If your family is complicated, you are squarely within the normal range, not outside it.
On the honest answer

What the research says to do about it

The most useful reframe from the research is to expect ambivalence rather than to treat it as a problem to be eliminated. Holding both warmth and frustration toward the same family member is a normal state, not a contradiction to resolve. Accepting that mixed feelings are ordinary tends to reduce the secondary distress of feeling that you must purely love or purely reject someone.

Where relationships are strained, research on family conflict points to clear, realistic boundaries rather than forced closeness or total cutoff as what most people find workable. Many people maintain limited, lower-intensity contact that protects them while keeping a door open — a middle path that the all-or-nothing framing tends to obscure.

Talking about it helps, because the isolation is much of the burden. Naming family difficulty — to a friend, a partner, or a therapist — tends to relieve the sense of being uniquely broken, since the experience is so widely shared. For deep or painful rifts, family-focused therapy has reasonable support, though outcomes vary and reconciliation is not always the goal or the right outcome.

What the research says does not help

Measuring your family against an idealised image of effortless harmony does not help, because that image describes almost no real family. Treating ordinary ambivalence and conflict as evidence that your family has uniquely failed produces shame on top of the original difficulty.

Forcing closeness or reconciliation regardless of the circumstances is not always the answer the research supports. In some situations, distance or estrangement is a reasonable, even protective response, and pressure to reconcile at any cost — from relatives or from the wider culture — can do harm. The healthier outcome is not always reunion.

Bottling it up and assuming you are the only one tends to make things worse. Because family difficulty is so common yet so private, secrecy reinforces the false sense of being abnormal.

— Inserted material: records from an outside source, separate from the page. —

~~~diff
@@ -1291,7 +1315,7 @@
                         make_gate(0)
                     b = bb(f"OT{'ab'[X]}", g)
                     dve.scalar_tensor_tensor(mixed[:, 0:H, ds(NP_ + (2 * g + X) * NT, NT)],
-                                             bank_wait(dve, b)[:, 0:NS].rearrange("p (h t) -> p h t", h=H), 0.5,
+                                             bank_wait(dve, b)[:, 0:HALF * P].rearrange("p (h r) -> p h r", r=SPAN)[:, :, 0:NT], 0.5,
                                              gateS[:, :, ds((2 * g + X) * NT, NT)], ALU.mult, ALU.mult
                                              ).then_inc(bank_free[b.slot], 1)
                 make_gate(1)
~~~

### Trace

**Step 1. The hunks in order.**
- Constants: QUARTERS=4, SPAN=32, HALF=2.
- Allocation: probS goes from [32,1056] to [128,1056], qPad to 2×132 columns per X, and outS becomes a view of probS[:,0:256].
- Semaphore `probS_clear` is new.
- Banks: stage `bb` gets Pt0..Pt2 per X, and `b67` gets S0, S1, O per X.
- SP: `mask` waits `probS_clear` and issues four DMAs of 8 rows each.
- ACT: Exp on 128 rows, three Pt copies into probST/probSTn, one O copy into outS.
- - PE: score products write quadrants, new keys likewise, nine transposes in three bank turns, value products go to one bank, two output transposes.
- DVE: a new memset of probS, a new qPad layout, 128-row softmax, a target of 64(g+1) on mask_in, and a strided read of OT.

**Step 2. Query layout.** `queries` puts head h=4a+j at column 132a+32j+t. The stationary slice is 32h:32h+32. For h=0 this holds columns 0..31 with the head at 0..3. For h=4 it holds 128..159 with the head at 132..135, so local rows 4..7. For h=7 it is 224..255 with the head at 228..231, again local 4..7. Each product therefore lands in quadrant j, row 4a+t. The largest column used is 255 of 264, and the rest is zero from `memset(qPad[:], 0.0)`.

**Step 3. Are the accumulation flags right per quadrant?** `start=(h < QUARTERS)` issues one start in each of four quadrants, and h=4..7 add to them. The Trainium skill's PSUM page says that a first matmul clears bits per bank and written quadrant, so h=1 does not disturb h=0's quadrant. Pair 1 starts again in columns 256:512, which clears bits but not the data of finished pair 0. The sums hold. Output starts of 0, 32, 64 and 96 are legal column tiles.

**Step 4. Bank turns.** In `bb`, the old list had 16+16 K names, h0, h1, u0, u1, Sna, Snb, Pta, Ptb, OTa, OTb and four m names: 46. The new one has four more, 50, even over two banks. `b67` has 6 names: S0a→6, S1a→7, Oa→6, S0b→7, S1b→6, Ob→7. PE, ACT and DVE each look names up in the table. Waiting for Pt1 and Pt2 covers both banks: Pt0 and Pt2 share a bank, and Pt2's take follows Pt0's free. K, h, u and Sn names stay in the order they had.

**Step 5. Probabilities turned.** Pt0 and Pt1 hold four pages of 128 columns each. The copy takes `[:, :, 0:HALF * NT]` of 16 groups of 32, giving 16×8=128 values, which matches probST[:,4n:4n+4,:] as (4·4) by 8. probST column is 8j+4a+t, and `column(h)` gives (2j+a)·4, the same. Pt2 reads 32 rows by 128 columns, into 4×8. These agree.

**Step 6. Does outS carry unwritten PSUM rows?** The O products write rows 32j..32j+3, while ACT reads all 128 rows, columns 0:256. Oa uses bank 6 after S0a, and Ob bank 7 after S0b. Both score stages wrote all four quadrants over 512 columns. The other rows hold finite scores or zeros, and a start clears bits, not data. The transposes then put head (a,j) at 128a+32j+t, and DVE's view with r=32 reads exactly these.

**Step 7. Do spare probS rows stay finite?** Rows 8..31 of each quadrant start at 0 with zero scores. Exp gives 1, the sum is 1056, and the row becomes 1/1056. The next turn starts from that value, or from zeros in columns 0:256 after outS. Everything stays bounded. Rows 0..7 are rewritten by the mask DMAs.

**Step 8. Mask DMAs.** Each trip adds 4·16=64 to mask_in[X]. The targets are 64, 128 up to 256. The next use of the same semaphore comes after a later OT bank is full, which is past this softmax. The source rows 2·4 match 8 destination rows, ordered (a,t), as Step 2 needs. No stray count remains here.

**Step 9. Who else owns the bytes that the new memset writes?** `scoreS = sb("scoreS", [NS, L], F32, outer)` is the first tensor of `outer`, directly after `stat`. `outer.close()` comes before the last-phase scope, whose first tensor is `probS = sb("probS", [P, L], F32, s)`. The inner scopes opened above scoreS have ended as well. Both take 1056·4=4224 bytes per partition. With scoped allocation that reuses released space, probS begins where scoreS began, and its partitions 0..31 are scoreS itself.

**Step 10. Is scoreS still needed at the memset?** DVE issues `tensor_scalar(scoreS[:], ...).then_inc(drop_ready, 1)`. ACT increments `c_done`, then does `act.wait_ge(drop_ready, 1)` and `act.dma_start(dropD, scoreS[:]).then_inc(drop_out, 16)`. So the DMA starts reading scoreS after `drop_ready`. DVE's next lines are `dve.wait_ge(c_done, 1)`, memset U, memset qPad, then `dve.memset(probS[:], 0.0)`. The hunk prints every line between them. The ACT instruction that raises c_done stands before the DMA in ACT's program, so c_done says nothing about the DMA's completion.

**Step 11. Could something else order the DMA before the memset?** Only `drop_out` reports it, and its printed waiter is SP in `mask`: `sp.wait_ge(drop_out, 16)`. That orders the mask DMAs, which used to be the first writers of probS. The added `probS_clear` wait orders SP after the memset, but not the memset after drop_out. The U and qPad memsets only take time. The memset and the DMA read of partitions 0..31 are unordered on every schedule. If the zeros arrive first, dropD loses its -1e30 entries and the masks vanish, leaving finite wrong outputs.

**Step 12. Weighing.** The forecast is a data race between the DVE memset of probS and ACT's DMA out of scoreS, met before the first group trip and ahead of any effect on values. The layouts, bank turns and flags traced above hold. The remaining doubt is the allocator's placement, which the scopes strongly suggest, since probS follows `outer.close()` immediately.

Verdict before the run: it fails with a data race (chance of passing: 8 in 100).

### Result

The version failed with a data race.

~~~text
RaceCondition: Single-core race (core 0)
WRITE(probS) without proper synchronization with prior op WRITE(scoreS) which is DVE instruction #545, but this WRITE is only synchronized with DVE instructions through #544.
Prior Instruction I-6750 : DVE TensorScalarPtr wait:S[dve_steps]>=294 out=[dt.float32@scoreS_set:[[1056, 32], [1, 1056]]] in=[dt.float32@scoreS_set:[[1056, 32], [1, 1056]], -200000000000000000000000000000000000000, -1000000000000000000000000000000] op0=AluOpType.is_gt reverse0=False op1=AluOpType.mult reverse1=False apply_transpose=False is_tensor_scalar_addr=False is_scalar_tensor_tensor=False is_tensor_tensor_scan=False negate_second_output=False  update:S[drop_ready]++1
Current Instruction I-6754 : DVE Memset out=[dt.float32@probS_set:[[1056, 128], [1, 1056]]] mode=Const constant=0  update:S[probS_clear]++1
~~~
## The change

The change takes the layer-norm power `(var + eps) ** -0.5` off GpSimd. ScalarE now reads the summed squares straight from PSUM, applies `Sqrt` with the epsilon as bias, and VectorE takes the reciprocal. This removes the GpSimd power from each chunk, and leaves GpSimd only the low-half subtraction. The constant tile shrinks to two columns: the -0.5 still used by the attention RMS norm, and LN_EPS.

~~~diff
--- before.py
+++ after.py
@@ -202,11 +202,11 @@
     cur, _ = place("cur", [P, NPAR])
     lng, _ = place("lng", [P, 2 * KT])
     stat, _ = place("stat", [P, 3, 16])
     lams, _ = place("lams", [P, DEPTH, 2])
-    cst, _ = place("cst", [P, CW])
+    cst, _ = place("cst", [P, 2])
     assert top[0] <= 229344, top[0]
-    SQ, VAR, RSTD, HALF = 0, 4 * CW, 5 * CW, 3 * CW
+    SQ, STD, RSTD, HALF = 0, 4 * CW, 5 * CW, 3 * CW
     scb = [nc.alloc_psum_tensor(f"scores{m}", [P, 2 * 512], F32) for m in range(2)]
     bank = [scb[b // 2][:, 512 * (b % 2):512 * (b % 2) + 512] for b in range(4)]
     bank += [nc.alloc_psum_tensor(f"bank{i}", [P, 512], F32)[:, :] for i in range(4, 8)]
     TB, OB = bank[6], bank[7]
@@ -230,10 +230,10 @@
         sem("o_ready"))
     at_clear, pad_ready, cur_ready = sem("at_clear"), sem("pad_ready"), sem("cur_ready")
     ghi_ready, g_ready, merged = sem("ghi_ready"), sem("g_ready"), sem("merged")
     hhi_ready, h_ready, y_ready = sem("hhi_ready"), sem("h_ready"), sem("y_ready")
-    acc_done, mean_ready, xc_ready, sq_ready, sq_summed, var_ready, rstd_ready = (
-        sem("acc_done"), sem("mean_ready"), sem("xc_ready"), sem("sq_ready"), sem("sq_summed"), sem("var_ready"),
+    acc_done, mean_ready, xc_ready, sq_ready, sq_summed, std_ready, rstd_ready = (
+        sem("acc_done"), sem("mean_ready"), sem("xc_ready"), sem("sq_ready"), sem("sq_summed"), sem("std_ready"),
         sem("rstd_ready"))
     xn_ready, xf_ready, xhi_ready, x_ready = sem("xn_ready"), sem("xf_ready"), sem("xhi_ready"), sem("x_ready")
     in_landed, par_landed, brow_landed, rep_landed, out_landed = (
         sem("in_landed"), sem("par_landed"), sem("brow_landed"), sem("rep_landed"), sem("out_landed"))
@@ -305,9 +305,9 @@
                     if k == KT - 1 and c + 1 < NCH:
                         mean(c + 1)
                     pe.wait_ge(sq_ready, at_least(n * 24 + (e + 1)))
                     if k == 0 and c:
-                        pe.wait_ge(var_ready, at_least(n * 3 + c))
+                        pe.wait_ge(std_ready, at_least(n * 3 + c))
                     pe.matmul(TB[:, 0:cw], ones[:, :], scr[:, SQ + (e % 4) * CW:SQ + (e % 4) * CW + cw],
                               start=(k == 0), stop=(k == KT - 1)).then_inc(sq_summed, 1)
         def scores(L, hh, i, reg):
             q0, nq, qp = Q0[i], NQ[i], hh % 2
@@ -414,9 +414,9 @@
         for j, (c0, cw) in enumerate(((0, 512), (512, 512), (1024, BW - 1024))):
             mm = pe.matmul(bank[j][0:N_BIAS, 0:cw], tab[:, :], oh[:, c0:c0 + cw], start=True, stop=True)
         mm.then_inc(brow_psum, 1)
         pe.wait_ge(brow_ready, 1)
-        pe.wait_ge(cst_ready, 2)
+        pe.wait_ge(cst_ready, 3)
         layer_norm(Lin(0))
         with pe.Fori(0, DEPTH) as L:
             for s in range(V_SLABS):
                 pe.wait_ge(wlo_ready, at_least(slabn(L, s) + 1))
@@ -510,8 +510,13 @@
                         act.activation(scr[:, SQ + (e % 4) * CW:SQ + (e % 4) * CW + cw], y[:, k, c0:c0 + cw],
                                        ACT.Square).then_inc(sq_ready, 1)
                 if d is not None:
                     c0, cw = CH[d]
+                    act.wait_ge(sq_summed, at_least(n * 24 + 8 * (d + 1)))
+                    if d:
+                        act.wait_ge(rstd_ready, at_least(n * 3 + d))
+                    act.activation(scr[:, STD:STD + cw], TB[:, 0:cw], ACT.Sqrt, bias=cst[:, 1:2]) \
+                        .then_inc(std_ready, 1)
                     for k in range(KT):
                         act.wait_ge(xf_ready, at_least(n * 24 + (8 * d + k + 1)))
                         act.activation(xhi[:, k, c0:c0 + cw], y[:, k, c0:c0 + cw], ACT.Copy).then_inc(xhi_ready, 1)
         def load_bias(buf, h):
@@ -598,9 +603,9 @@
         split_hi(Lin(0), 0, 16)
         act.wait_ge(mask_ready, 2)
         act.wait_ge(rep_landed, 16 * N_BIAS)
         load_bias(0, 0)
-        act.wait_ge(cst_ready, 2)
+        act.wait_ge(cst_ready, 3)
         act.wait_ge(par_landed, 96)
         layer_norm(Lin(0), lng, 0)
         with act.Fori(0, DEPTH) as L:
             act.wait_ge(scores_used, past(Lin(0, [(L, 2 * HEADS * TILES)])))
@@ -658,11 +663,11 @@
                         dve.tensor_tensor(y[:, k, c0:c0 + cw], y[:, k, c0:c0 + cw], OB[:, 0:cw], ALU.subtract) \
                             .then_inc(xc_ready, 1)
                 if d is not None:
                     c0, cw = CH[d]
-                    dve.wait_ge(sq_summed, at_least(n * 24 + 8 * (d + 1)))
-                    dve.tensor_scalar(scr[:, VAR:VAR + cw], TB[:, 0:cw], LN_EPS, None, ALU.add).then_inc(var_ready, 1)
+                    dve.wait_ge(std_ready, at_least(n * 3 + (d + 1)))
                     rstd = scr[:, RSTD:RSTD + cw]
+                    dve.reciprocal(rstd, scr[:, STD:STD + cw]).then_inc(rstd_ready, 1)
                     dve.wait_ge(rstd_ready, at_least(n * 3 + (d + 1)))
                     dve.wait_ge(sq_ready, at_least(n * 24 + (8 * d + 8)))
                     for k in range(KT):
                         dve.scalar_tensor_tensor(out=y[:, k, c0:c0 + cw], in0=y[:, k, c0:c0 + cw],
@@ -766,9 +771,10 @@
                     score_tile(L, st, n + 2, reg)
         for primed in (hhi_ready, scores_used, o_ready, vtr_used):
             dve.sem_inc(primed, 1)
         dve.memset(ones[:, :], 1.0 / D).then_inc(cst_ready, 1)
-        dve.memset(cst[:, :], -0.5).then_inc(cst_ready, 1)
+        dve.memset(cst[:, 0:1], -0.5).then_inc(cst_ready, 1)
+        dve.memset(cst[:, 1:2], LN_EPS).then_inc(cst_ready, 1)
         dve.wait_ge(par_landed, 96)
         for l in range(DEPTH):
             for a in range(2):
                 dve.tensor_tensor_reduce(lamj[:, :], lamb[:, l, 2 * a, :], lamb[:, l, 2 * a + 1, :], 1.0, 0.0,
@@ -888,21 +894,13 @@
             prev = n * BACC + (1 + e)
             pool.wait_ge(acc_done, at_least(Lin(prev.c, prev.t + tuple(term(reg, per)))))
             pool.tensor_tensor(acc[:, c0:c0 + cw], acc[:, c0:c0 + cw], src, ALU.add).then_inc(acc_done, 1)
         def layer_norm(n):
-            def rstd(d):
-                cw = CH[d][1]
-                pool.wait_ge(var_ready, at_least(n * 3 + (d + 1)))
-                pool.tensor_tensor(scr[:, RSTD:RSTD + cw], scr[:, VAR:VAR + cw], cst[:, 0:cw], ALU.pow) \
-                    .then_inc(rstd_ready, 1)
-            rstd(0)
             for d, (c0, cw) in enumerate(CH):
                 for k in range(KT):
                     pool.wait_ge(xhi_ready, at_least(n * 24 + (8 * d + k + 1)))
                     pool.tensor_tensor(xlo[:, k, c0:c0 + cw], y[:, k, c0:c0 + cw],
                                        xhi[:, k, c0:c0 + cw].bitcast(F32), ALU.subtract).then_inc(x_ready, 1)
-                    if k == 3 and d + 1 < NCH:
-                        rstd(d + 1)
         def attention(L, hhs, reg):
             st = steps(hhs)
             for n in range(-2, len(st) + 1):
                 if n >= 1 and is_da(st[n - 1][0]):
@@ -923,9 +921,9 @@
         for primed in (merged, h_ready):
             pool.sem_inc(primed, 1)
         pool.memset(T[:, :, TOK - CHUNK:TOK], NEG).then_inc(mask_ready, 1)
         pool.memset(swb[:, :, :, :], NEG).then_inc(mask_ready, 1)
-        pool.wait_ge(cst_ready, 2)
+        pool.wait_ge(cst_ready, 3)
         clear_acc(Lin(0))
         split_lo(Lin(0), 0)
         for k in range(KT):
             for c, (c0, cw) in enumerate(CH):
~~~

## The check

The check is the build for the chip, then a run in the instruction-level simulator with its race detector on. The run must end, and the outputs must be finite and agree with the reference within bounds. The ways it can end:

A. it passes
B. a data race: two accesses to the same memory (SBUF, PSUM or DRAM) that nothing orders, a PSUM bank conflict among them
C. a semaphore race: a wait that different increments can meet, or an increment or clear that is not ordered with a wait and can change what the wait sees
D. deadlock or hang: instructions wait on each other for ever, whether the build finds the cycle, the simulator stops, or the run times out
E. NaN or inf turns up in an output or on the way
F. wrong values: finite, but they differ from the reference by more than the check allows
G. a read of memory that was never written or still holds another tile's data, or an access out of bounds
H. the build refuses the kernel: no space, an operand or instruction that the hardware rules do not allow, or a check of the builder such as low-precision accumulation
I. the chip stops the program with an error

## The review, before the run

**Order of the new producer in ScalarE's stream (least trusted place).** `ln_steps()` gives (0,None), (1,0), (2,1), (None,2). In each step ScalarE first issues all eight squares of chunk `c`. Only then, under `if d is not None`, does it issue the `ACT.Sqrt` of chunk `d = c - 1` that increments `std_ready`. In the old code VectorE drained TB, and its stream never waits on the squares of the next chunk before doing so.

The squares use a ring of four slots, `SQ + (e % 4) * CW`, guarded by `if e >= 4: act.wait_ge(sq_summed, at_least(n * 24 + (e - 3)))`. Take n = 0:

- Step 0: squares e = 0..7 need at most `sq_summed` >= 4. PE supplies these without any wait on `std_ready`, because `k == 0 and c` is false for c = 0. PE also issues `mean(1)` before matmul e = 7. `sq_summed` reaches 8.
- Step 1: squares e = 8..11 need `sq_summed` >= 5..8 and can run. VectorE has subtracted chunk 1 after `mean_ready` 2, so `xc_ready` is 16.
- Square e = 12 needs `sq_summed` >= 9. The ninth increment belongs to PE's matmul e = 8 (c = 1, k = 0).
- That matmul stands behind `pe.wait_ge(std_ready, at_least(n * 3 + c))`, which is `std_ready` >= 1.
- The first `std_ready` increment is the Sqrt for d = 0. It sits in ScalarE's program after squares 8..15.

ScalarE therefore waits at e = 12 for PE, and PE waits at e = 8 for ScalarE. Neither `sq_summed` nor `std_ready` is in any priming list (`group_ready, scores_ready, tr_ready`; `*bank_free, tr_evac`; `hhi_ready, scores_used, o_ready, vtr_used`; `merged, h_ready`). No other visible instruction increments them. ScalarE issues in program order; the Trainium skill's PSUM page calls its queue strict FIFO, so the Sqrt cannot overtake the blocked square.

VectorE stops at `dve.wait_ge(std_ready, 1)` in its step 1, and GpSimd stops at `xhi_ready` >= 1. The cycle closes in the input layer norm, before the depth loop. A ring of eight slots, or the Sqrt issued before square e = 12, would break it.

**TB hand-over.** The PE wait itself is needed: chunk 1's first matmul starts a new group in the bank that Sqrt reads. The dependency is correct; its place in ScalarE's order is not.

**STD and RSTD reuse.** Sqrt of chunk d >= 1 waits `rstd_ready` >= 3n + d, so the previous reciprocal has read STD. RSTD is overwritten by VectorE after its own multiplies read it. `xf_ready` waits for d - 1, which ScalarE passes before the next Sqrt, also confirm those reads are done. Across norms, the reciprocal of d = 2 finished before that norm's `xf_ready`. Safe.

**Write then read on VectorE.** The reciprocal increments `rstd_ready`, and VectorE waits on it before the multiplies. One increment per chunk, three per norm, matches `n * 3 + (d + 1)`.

The silence is part of the problem, not a solution to it.

The ideal is the outlier; the complication is the median.
On the cultural script

What this looks like in real life

Illustrative

Love and friction toward the same parent

Someone can feel real warmth toward a parent and real frustration in the same breath, then wonder what is wrong with them for not feeling purely one thing. The research on intergenerational ambivalence says this is ordinary — mixed feelings are most intense in the relationships that matter most. Accepting that they are normal tends to relieve the secondary distress of thinking you must purely love or purely reject someone.

Illustrative

The curated exterior versus your interior

You see other families' holiday photos and milestones and compare them to your own family's full, messy interior — the argument the night before, the years of distance. It is the same blooper-reel-versus-highlight-reel distortion that makes so many normal experiences feel like failures. The ideal of effortless harmony is the outlier; the complication is the median.

Real numbers in context

Estrangement is more common than its silence implies: research on family rifts suggests roughly one in four adults report being estranged from a relative at some point. Treat the figure as approximate — definitions of estrangement vary across studies — but the broad picture is consistent: family rifts are a widely shared experience, not a rare aberration.

Mixed feelings are the norm. The research on intergenerational ambivalence (Luescher and Pillemer) finds that holding both affection and tension toward close family is extremely common, and that the relationships with the most contact and highest stakes — between parents and adult children especially — are often where ambivalence runs strongest. There is no reliable number that captures 'how complicated is normal,' but the honest answer is that some complication is close to universal.